The federal government now has the Liberal NSW government offside over economic support as the populous state grapples with a surge in COVID-19 cases and extends a debilitating Greater Sydney lockdown into a third week.
In a move which places more pressure on the Prime Minister Scott Morrison over the sluggish pace of Australia's vaccine rollout, the federal Treasurer Josh Frydenberg has denied a request from his state counterpart Dom Perrottet to reinstate the $90 billion JobKeeper wage subsidy program to support NSW workers.
It is a rerun of last month's request from the Victorian government which was also denied and comes as NSW records another 27 new locally acquired cases and big business heads meet with Mr Frydenberg and the head of the COVID-19 vaccine taskforce in a bid to accelerate the vaccination rollout.
"We are not bringing back JobKeeper," Mr Frydenberg stated on Wednesday, stressing that the initial emergency phase of the pandemic is over.

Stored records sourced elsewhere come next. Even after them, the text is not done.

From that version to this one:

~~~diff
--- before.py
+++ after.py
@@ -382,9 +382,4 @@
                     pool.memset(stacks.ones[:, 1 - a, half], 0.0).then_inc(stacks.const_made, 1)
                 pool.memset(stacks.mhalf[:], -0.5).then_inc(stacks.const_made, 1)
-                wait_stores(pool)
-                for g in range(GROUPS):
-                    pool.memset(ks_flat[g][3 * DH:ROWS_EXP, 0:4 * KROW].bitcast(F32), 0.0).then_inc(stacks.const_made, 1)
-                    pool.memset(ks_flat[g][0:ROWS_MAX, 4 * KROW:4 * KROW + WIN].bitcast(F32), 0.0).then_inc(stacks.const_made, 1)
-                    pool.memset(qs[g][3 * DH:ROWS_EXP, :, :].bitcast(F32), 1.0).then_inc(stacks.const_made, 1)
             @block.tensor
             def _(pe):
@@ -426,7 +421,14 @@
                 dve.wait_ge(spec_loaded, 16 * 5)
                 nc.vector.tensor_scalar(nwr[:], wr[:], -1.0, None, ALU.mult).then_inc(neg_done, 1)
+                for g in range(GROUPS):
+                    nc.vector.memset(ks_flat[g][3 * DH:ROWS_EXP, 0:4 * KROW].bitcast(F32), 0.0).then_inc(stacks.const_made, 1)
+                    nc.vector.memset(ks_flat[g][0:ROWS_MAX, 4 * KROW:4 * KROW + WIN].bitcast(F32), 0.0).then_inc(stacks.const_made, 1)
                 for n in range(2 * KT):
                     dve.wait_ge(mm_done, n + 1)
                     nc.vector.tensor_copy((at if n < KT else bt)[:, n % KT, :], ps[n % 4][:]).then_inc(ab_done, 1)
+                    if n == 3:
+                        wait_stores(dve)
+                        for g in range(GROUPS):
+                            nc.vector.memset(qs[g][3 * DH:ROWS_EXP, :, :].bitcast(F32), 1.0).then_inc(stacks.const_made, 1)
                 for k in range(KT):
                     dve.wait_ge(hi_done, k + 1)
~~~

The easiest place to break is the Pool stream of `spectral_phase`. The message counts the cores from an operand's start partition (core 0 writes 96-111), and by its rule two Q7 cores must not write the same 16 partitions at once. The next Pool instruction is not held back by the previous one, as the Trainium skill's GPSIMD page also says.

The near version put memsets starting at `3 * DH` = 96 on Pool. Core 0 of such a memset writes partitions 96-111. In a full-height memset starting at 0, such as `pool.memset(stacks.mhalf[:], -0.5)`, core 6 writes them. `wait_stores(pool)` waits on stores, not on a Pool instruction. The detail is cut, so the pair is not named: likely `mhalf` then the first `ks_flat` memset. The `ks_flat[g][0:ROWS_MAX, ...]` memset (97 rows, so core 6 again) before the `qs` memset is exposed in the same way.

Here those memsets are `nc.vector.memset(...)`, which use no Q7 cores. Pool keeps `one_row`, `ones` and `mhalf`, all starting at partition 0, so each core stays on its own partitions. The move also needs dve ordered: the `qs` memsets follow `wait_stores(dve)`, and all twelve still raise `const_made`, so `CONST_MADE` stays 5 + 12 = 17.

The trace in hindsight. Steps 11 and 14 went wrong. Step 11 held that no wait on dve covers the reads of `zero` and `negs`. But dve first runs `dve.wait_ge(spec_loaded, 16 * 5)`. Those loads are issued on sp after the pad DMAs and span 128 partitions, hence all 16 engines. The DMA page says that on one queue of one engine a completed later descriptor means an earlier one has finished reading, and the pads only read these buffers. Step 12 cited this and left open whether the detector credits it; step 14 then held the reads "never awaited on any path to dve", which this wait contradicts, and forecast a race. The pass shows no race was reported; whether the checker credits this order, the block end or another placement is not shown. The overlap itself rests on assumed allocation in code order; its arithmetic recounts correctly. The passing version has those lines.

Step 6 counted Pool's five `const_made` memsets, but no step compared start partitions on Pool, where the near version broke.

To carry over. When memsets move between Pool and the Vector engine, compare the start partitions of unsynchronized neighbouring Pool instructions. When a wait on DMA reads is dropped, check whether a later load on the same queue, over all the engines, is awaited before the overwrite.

"That was an emergency support payment that we introduced at the height of the pandemic. We then extended it beyond the initial six months to 12 months. We brought in a tiered payment to take into account the number of hours that were worked."
The Treasurer said the Commonwealth will provide to eligible NSW workers the same temporary COVID-19 disaster payment ($325 - $500 payments) that was given to Victorian workers several weeks ago when the lockdown was extended beyond a week.

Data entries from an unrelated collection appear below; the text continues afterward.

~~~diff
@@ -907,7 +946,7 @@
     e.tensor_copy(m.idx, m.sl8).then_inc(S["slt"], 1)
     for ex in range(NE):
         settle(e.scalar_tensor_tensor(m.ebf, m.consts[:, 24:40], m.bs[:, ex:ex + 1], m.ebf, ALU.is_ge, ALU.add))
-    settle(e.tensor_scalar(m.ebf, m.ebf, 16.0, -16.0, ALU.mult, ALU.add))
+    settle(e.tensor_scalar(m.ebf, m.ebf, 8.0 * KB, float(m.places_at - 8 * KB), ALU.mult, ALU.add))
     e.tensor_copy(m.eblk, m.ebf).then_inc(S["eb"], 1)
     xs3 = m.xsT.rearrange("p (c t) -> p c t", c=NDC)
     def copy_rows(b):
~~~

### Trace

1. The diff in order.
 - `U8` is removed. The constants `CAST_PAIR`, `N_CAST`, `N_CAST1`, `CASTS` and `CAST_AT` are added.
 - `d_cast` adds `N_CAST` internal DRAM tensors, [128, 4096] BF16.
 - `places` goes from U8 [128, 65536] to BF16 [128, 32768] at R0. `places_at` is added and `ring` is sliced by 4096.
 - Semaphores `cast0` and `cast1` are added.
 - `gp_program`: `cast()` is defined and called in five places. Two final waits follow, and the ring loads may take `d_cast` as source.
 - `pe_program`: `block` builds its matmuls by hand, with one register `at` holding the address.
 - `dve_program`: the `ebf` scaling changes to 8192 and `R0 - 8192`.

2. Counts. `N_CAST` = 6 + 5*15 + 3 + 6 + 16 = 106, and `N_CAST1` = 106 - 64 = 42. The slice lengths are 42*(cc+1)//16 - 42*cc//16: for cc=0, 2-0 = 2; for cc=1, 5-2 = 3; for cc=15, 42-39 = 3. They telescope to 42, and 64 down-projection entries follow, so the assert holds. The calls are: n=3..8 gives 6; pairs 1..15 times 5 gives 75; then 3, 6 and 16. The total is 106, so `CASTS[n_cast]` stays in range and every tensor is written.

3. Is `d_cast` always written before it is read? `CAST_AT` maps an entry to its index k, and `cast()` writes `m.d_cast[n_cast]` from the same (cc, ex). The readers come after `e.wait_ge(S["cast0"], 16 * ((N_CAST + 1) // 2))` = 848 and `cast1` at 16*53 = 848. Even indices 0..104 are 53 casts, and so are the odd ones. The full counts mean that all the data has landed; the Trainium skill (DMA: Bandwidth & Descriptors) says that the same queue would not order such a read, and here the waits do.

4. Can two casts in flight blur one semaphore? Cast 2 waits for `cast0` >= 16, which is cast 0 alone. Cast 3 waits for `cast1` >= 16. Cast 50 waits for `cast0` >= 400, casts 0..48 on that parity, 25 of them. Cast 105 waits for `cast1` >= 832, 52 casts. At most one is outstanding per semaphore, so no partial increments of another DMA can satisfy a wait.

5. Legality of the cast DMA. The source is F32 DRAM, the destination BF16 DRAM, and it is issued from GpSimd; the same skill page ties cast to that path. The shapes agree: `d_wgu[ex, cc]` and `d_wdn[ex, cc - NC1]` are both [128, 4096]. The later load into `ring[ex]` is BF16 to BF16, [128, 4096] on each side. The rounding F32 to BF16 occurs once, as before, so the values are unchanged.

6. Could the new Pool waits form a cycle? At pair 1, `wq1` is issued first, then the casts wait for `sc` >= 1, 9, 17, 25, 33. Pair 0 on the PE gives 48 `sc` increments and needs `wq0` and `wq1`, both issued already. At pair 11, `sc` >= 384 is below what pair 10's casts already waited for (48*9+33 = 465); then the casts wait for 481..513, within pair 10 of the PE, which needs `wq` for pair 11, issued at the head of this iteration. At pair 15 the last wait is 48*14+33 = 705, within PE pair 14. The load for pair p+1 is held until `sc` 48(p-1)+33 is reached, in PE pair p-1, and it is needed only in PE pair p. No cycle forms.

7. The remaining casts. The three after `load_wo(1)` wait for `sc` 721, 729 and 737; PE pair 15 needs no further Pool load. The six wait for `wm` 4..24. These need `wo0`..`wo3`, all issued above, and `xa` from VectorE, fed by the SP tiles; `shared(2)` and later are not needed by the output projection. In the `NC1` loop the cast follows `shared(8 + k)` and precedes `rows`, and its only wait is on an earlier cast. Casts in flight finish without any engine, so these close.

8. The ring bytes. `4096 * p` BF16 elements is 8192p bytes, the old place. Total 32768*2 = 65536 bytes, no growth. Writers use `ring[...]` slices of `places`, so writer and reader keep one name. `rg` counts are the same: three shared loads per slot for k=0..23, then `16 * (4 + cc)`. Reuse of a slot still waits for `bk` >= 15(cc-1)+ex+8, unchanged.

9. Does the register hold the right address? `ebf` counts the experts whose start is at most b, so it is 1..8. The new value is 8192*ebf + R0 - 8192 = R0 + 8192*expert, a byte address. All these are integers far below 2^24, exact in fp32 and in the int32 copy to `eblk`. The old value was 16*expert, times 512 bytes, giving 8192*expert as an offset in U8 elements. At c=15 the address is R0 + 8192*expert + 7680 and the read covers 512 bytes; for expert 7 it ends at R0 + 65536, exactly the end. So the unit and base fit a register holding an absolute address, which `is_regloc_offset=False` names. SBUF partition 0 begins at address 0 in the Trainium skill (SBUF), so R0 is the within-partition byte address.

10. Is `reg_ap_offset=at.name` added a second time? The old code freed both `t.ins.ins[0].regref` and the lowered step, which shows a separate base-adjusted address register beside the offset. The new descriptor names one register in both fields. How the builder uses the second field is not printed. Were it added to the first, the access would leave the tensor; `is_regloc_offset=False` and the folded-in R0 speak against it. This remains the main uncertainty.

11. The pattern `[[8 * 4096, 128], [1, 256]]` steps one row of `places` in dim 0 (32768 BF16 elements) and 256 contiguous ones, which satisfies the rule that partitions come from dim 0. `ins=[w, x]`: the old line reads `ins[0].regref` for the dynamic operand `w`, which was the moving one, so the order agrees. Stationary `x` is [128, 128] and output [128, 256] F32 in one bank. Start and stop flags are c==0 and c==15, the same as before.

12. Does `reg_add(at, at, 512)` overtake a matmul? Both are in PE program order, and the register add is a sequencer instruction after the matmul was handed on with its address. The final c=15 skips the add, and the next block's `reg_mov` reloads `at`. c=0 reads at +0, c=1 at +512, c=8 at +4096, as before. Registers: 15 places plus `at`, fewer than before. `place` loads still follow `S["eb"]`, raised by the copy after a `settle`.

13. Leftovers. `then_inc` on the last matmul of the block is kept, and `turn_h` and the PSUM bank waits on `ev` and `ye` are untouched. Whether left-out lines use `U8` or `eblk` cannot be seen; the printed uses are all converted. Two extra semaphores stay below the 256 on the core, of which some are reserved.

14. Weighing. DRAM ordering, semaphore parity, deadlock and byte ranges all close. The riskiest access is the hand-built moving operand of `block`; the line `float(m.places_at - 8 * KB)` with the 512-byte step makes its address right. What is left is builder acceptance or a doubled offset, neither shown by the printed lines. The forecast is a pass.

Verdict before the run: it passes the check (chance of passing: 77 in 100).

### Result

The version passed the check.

Earlier, the NSW Premier Gladys Berejiklian faced a testy media conference as she confirmed the extension of the lockdown for Greater Sydney.
It was put to her by a journalist that some business owners are on the brink and are contemplating suicide.
"Mental health for many of our citizens is a big issue at the moment, especially for businesses who are trying to stay afloat," she said. "And if we need to do more of course we will."
"I know how tough businesses are doing, but I also appreciate they would much prefer living in an environment where there wasn't a lockdown every second week, as opposed to what we're doing now."
The state's Health Minister blamed the vaccination rollout, although he conceded the federal government has faced a "very tough ask" in sourcing vaccines from around the world.
"The situation we're in now is largely because we haven't been able to get the vaccine that we need," Brad Hazzard said.
The shadow treasurer Jim Chalmers said Mr Frydenberg was too fast to rule out support and too slow to roll out vaccines.
"If only Josh Frydenberg was as quick to introduce the vaccine around Australia as he was to rule out additional support for workers and small businesses doing it tough as a consequence of the Morrison government's incompetence," he said.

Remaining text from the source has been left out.